In any divorce, there are a lot of financial issues that have to be addressed – but most couples aren’t thinking much past the division of marital assets, the allocation of debts and issues of support.
What’s left? Plenty. Your marriage reshaped your entire financial profile, and divorce will do the same. Here are some of the most important financial concerns that can easily be overlooked:
1. Remember that credit scores matter
Your credit score has a big impact on your financial life, affecting your ability to secure loans, credit cards and even housing. Failing to address credit issues during divorce can lead to unintended consequences:
- If you have joint accounts with your spouse, any late payments or defaults on these accounts can harm both your credit scores. Close or refinance these accounts to protect your credit.
- Establish your individual credit history. Open new accounts in your name and monitor your credit report to catch any discrepancies or unauthorized activities.
If you have any concerns that your spouse might try to hijack your credit or anything else, consider investing in a credit monitoring system so that you can catch problems as soon as they arise.

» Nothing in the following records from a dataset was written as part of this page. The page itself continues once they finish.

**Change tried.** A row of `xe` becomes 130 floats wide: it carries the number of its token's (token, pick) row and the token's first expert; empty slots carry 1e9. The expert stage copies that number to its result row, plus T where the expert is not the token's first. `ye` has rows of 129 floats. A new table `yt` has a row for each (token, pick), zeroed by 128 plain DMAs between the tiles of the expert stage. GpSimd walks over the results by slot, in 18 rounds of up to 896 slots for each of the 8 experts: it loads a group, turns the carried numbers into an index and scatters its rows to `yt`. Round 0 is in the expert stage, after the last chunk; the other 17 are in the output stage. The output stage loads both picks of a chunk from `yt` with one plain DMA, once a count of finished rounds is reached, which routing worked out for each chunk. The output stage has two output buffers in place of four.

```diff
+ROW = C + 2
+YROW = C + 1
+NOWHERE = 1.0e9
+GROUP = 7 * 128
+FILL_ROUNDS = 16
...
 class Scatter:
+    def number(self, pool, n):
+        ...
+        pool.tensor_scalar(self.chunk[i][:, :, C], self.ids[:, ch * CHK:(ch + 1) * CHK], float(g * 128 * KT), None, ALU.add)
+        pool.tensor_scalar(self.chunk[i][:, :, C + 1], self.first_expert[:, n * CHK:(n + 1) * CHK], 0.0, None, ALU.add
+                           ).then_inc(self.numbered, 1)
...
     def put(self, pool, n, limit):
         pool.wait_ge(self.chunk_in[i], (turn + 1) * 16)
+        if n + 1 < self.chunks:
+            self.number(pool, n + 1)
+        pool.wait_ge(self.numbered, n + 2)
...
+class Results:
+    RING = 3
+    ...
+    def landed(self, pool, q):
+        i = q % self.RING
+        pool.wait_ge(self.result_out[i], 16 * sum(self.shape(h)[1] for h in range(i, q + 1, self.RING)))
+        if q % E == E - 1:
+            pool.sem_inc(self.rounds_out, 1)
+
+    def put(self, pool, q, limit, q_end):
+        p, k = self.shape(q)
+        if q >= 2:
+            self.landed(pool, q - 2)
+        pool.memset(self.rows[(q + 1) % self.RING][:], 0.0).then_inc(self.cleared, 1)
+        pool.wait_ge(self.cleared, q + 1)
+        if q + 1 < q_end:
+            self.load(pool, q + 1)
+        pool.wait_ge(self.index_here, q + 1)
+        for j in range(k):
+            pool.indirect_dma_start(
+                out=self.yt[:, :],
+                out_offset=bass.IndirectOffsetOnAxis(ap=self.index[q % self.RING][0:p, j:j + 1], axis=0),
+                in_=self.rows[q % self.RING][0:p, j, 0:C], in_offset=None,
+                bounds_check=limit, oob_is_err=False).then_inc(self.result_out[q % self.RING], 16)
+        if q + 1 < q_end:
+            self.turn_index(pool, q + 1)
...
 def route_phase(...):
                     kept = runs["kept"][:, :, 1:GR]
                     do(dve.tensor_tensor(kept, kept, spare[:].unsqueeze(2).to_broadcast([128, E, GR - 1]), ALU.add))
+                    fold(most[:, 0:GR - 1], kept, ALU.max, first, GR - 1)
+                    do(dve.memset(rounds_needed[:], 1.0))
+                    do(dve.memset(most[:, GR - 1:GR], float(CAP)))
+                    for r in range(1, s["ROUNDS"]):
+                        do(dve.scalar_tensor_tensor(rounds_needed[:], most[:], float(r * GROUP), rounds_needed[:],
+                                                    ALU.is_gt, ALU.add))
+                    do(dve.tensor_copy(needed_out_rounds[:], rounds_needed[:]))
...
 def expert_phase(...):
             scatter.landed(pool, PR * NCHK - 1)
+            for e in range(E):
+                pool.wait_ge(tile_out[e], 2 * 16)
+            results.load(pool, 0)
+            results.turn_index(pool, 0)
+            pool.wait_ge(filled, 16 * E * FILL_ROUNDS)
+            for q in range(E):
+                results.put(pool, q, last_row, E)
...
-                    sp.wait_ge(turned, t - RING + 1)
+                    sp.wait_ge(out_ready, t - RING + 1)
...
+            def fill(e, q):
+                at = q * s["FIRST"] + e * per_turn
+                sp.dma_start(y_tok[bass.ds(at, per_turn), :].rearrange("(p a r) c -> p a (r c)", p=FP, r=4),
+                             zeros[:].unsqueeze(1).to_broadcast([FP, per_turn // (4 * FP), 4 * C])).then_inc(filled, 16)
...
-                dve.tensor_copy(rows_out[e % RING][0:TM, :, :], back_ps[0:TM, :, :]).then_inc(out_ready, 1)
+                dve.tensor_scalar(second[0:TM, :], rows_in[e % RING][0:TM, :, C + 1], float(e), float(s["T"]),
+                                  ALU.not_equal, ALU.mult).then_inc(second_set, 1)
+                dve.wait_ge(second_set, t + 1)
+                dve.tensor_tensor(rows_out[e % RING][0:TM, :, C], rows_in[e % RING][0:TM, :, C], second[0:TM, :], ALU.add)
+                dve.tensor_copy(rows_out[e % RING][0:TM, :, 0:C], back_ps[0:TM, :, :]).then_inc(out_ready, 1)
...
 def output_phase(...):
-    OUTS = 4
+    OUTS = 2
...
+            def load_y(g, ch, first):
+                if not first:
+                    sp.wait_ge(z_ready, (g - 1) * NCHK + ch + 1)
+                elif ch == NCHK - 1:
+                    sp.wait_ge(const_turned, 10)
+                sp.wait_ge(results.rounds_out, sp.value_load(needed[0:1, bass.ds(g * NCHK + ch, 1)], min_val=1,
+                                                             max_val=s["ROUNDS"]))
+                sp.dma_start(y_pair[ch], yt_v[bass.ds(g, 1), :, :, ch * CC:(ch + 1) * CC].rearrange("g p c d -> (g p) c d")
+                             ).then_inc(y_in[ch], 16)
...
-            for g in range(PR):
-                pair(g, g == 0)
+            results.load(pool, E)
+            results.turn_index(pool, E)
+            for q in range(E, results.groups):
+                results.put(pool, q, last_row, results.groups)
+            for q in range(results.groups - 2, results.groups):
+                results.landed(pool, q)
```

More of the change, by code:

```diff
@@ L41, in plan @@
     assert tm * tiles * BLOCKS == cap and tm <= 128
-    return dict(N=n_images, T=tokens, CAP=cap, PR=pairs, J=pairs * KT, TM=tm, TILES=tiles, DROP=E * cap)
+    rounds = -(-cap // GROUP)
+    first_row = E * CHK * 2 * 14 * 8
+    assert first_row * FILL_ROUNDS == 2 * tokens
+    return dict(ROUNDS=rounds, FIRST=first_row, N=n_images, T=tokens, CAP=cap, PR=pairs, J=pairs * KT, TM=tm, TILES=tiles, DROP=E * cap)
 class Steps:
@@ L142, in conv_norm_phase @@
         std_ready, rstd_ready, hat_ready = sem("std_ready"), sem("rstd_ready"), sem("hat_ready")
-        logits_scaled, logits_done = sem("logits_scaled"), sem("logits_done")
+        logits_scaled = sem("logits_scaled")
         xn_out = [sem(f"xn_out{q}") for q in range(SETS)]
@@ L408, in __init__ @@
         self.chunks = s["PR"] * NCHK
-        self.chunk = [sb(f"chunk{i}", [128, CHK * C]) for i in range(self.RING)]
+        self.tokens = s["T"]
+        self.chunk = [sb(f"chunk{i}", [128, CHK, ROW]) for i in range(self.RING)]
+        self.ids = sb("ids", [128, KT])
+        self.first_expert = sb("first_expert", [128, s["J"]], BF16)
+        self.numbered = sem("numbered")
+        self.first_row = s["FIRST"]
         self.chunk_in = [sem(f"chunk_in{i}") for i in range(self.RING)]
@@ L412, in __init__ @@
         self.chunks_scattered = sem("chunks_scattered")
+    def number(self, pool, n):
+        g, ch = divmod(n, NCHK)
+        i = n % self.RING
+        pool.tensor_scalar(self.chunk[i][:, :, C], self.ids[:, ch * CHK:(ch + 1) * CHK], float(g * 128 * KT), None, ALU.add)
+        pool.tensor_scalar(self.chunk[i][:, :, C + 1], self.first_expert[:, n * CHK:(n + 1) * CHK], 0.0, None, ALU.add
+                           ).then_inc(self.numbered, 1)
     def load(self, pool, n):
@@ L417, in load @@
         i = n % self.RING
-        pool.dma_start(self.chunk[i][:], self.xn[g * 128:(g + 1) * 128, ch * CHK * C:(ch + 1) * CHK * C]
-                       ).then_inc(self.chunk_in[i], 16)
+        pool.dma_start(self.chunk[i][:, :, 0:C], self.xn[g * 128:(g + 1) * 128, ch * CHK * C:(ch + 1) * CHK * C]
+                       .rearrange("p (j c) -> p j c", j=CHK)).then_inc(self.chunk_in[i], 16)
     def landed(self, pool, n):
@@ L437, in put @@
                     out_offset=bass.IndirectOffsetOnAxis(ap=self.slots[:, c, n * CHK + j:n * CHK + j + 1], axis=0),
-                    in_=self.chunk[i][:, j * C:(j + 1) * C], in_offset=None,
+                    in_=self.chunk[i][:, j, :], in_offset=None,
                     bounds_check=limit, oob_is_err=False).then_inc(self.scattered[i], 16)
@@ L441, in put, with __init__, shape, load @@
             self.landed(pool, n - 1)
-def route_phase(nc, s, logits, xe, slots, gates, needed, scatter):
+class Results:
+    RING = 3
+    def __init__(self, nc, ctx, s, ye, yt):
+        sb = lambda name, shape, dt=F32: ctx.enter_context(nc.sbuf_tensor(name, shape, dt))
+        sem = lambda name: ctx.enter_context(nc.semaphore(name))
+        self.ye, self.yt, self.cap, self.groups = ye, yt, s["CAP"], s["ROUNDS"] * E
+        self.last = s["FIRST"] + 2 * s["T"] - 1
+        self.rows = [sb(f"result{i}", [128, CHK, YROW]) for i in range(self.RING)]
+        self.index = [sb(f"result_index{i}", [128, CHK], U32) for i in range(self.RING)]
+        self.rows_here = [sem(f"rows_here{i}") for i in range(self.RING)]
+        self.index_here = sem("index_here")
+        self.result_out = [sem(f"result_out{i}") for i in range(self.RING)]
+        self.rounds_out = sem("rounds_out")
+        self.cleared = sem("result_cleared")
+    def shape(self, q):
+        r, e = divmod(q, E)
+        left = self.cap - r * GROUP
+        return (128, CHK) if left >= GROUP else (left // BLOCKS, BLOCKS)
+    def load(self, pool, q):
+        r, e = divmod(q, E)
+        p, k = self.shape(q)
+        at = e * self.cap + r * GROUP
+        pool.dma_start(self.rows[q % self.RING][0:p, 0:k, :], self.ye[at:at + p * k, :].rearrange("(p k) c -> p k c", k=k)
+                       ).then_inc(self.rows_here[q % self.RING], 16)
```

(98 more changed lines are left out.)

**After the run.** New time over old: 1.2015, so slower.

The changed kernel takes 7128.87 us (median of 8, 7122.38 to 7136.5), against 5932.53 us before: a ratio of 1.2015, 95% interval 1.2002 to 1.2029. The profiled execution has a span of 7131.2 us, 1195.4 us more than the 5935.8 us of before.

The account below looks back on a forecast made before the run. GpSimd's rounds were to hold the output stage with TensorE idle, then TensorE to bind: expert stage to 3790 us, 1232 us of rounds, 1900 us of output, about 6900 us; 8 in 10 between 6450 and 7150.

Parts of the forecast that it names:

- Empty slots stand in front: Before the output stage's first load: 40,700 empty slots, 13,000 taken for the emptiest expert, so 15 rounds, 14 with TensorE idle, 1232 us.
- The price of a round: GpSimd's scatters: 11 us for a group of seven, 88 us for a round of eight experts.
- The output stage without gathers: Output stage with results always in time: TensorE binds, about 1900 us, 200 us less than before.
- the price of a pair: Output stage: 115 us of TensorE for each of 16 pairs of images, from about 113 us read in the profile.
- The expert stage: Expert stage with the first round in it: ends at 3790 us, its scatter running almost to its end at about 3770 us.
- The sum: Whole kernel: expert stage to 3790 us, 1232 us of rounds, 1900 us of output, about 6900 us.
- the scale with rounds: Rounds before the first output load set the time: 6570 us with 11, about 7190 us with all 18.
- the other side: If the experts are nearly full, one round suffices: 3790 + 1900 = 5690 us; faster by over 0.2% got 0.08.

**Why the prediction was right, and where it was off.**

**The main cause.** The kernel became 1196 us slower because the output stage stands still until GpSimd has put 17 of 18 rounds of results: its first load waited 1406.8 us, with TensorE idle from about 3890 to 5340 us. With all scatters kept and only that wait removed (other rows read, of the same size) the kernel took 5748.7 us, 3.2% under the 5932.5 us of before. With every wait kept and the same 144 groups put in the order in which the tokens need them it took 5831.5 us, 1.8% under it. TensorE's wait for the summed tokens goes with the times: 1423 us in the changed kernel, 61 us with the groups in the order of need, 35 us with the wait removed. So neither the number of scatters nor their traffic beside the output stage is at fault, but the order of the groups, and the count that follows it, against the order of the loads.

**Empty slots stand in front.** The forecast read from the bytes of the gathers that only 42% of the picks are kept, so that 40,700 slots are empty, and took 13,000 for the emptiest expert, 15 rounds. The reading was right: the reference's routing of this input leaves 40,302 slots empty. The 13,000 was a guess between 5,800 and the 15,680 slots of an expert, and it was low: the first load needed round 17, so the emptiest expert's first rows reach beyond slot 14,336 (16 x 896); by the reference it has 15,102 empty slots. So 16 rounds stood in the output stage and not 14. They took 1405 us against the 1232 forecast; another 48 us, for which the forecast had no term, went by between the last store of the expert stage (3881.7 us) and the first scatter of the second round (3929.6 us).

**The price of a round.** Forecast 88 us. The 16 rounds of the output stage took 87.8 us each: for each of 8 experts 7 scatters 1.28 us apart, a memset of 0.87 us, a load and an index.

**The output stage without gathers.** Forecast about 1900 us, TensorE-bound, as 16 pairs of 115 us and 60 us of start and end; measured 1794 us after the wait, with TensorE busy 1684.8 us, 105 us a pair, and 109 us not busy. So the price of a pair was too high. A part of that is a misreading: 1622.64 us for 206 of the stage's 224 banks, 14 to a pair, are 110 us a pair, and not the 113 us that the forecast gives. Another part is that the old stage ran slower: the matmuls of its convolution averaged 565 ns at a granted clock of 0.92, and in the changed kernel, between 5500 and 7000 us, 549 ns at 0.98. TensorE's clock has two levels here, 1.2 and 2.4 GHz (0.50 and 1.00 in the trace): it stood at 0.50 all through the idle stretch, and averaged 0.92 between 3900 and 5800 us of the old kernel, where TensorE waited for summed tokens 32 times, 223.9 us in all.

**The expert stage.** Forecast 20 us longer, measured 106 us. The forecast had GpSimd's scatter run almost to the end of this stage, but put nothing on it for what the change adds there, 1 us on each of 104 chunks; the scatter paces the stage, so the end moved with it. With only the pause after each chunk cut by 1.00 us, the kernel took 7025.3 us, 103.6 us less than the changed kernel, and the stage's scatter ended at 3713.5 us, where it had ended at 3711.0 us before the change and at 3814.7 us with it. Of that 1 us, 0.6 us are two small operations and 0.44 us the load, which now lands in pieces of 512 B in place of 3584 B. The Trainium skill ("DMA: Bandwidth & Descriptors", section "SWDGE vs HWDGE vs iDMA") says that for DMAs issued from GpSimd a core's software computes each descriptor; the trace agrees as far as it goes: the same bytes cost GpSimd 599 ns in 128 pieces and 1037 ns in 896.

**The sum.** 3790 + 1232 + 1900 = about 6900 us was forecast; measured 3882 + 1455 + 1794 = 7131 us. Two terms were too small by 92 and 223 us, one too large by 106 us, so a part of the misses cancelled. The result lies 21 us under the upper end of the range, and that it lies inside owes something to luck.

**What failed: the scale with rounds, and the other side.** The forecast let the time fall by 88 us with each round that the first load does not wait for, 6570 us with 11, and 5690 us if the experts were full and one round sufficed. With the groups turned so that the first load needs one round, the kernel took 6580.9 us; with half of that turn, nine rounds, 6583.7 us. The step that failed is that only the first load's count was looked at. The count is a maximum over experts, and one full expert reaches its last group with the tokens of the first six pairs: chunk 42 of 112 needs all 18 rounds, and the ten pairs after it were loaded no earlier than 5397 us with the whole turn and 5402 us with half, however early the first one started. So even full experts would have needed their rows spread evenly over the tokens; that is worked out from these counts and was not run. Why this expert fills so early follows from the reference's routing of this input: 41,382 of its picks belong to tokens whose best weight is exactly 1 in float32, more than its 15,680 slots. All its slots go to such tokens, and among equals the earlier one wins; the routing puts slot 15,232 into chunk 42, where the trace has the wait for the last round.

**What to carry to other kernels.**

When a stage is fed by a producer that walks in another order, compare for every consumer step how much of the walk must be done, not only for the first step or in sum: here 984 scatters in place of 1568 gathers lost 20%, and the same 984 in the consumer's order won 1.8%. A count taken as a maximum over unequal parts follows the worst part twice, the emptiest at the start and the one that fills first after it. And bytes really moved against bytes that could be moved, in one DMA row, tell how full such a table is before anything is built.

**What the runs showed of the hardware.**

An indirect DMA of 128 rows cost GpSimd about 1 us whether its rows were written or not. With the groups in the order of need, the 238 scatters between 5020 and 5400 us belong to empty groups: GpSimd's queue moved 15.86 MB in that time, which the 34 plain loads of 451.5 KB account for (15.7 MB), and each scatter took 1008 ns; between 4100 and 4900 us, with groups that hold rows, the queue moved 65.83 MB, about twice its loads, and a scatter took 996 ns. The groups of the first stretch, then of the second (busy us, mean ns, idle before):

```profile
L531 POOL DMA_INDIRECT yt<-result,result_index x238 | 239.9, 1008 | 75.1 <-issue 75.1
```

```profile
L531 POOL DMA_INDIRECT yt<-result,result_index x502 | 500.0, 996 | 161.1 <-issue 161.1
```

2. Don’t forget about taxes
Taxes are another critical financial issue that can easily slip through the cracks during divorce. The following tax-related matters deserve your attention:
- Determine your filing status after divorce. This affects your tax rates, deductions, and eligibility for certain credits.
- Be aware of the tax implications of alimony and child support payments. They are treated differently for tax purposes, and these differences can impact your financial planning.
- Consider the tax consequences of property division. Selling or transferring assets can trigger capital gains taxes or other tax liabilities that you need to account for in your financial plan.
It may be necessary to hire a financial advisor to help you fully understand the potential tax implications of your decisions so that you can be prepared.
3. Protect your insurance coverage
If your insurance coverage is intertwined with your spouse’s, you may have several things to address as soon as possible:
- Determine how you will maintain health insurance coverage after divorce. You may be eligible for benefits through your own employer, through COBRA benefits or via the Affordable Care Act, but it’s essential to explore your options early.
- Evaluate the need for life insurance, especially if you have dependents or a support obligation. You might need to adjust beneficiaries or consider new policies to ensure financial security for your loved ones.
- Update property and auto insurance policies to reflect the new ownership and usage arrangements. This will help avoid disputes and ensure proper coverage.
Neglecting to address any of these issues can lead to gaps in your coverage and serious financial vulnerability.
4. Stick to a monthly budget
Divorce often results in significant changes to your income and expenses. Establishing a realistic monthly budget is the best way to make sure that you land on your feet:
- Account for any changes in income, and look at all revenue streams, including alimony, child support or potential job changes. Adjust your post-divorce budget accordingly.
- Consider any additional expenses related to the divorce, such as legal fees, moving costs or the expense of setting up a new household.
- If you have children, ensure that your budget includes their needs and expenses for things like education, healthcare and extracurriculars.
Seeking guidance from financial professionals or those who specialize in divorce can help you make informed decisions and navigate these complex financial waters with confidence. Remember, being proactive about your finances during divorce can pave the way for a more secure and stable future.